Lessons from “Multipliers” by Liz Wiseman 

I received “Multipliers by Liz Wiseman” a month back from my manager as a New Year’s gift. This is probably one of the best management books I have read in recent times. The book is about how to multiply your team’s existing capabilities so that they are able to take on more challenges and deliver much more results. In this post I will share the learning I had from this book.


Problem of under-utilisation

In my opinion, the main theme of this book is how to deliver more from existing people in your team. We are no longer in the era of behemoths like GE, where a company has infinite budget and hence can hire more people to improve delivery.  As a result, companies try to hire talented people upfront thinking that they will be able to deliver more and with good quality. I have noticed it first hand that companies have a difficult hiring process to keep away “bad” talent. However, when such talented people join the organisation they find the work not commensurate with the difficulty of hiring process. They feel under-utilised  and start looking for other opportunities either within or outside the organisation.

To solve this problem, we need leaders who can increase the productivity of the people around them, be it their peers, managers or team members. Such leaders are called multipliers. Similarly, there are leaders who have the opposite effect of decreasing the efficiency of people around them. Such leaders are termed as diminishers. The book is based on a two years research which studies the working style of both multipliers and diminishers.

Multipliers vs Diminishers

The following infographic explains the findings in a nutshell:


One of the main difference between a diminisher and a multiplier is the way they see people around them. Diminishers are of the opinion that intelligence is scarce and hence they will have to do most of the difficult aspects of a task and show the way to people. On the other hand multipliers think that intelligence is abundant. People are smart enough to figure out how a task has to be done on their own. This fundamental difference in opinion defines the way in which diminishers and multipliers conduct themselves.
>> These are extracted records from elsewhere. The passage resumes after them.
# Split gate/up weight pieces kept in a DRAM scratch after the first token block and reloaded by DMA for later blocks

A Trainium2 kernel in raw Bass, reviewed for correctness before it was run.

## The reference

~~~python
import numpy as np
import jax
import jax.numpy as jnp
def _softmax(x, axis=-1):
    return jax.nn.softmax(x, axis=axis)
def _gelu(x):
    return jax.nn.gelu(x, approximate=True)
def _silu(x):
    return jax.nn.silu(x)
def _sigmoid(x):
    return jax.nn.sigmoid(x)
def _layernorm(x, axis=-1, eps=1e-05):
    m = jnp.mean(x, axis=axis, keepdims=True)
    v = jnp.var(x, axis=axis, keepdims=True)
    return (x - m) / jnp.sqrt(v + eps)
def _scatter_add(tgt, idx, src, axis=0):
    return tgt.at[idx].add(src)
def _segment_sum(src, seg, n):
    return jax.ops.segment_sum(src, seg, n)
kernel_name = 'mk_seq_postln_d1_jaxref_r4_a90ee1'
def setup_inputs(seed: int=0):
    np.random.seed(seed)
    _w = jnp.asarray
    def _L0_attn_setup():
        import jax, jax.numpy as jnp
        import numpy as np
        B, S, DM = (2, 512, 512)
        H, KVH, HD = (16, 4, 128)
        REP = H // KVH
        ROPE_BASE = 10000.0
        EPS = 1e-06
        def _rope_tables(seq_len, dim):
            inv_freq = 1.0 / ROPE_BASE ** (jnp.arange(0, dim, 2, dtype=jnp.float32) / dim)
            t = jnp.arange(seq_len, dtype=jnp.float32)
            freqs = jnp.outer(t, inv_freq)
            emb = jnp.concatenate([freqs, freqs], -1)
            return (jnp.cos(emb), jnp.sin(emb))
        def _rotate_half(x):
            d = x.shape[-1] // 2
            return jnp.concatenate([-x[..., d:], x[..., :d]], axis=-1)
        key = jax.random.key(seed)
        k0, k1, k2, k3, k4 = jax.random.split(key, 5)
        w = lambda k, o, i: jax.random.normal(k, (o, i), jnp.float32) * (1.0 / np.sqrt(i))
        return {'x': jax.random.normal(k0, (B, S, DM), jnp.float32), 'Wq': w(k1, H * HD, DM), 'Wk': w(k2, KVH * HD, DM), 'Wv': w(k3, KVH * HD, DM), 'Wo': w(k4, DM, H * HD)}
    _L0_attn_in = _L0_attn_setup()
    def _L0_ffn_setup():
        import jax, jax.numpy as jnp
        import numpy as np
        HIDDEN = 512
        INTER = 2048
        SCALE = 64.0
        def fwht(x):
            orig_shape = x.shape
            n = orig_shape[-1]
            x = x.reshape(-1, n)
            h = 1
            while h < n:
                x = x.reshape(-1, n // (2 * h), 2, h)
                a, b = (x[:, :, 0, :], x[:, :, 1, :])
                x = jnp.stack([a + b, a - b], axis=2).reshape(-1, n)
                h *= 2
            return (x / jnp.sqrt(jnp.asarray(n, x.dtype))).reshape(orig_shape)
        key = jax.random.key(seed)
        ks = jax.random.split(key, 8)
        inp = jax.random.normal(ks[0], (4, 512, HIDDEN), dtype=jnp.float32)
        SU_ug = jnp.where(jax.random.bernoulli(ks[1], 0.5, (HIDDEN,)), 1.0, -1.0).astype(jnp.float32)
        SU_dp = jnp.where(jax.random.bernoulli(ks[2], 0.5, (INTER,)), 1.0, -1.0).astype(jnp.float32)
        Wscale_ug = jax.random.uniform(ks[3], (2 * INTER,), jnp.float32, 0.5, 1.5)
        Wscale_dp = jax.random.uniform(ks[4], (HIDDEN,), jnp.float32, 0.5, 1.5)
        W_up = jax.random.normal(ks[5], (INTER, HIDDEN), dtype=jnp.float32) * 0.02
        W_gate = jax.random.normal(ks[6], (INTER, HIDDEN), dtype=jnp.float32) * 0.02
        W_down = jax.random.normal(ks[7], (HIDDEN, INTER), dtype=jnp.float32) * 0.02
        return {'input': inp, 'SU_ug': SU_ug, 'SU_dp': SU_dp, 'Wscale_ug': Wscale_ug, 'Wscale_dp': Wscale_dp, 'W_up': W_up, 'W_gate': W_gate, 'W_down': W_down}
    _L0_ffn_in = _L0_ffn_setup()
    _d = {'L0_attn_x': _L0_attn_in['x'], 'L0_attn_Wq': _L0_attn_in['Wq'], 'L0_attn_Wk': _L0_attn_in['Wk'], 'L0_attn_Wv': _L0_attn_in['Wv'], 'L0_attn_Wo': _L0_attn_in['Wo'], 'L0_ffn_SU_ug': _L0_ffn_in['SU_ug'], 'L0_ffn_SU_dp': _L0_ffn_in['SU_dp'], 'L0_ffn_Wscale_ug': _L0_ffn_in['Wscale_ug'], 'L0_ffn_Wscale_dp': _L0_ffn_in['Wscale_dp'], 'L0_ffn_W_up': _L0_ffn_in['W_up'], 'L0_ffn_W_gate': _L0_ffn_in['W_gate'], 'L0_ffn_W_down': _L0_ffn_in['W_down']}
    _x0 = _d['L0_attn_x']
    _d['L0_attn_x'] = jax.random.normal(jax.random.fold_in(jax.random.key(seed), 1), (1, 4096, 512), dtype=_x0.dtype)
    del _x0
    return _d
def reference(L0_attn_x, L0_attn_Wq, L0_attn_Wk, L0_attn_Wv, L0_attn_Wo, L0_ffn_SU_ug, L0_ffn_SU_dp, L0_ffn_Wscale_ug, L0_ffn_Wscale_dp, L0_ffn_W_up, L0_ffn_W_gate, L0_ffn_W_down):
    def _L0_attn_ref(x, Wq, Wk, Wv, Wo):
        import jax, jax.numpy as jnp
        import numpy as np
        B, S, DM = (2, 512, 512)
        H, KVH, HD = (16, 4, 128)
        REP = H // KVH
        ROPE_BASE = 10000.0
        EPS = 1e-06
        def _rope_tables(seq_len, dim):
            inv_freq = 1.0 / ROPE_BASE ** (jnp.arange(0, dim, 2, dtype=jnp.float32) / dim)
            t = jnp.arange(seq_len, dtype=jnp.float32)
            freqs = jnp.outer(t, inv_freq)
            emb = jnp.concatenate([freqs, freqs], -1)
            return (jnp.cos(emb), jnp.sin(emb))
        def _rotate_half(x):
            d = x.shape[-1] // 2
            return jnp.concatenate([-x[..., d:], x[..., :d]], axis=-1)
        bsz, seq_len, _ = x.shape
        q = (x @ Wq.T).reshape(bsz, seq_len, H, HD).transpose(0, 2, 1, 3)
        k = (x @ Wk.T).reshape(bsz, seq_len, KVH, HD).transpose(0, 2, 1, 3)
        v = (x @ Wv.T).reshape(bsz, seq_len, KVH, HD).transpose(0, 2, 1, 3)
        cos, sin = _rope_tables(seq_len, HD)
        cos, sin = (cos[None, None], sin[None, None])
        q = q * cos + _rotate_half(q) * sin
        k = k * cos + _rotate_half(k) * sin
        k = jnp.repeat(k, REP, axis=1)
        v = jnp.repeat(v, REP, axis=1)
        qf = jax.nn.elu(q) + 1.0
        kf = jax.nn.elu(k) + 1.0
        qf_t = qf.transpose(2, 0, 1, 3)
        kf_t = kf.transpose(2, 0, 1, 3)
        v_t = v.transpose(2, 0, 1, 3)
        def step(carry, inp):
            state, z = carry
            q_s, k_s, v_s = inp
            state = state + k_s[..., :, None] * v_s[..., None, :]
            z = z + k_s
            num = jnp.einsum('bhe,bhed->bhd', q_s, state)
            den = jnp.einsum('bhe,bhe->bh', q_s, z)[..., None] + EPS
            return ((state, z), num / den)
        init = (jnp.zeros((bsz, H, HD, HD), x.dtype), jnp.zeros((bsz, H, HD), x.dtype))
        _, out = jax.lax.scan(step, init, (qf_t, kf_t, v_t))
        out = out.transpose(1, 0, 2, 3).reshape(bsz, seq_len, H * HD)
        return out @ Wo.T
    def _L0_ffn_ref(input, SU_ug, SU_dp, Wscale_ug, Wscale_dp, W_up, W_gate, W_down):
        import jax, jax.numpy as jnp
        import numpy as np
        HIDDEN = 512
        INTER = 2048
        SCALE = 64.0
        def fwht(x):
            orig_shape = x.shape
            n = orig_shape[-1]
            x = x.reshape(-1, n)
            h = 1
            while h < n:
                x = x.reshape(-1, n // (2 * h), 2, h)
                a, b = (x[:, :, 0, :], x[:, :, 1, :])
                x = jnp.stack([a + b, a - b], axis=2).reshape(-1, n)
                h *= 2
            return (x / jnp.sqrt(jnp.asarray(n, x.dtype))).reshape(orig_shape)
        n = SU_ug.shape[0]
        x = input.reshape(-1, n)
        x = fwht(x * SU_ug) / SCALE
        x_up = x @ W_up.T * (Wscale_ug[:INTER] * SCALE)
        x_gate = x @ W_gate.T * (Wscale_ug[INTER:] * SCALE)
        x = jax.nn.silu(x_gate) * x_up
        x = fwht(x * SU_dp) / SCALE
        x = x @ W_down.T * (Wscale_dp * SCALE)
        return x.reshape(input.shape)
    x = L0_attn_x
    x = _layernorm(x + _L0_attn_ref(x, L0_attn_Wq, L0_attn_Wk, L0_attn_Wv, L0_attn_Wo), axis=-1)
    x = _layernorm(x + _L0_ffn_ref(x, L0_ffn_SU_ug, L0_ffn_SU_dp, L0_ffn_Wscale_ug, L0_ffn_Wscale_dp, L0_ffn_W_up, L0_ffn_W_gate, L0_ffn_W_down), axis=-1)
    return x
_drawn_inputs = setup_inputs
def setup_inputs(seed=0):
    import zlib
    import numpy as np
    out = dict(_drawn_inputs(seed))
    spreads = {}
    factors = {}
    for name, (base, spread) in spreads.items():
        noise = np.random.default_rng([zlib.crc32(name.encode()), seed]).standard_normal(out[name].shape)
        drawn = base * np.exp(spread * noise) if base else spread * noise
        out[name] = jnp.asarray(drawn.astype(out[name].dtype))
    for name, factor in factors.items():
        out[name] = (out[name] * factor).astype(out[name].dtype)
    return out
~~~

Empire builders vs talent magnets

It is seen that multipliers are the best bosses. “A players become A+” under them. They see themselves as a genius maker rather than a genius. As a result they attract the best talent through word of mouth. On the other hand, diminishers look for an all star team. They try to gather genius people only to make themselves look good. Once in the team, talent gets stunted.

Becoming a Talent Magnet

  1. Become a Genius Watcher: Consider 7–8 people you work with, and repeatedly ask yourself “why are they great at what they do?” until you uncover their raw abilities.
  2. Remove the blockers: Leaders most often know who the blockers are — the most common mistake is waiting too long to remove them.

Tyrant vs Liberator

Multipliers know the strengths and weakness of their people. They give them space and create a safe environment for them to work. On the other hand, diminishers work like a tyrant. They stifle innovation by calling the shots in every aspect.

Becoming a liberator

  1. Create space:
    • Shift the ratio of listening to talking. Multipliers are voracious listeners.
    • Release others by restraining yourself. Give soft opinions which are ideas for people to consider in their own thinking.
    • Level the playing field. Multipliers give opportunities to quieter voices in their teams to create a balance.
  2. Demand best work:
    • Multipliers know when people are performing below their standard and stretch them to grow. They ask questions like “Is this your best work?
    • Distinguish work from outcomes. When work is tied up to an outcome, people generally take short cuts. Multipliers set high standard for work, holding their team accountable for execution rather than results. Due to this, teams under multipliers experiments a lot as they know failures will be celebrated.
  3. Install rapid learning cycles:
    • Insist on learning from mistakes.
    • Admit and share your mistakes. This gives others permission to make and recover from their own.

Know-it-all vs Challenger

Know-it-alls give directives that show how much they know. They generally try to be the first ones to give solutions to problems. As a result, the team gives up on thinking and looks up to them for answers. This becomes a self serving cycle, reinforcing the know-it-all attitude.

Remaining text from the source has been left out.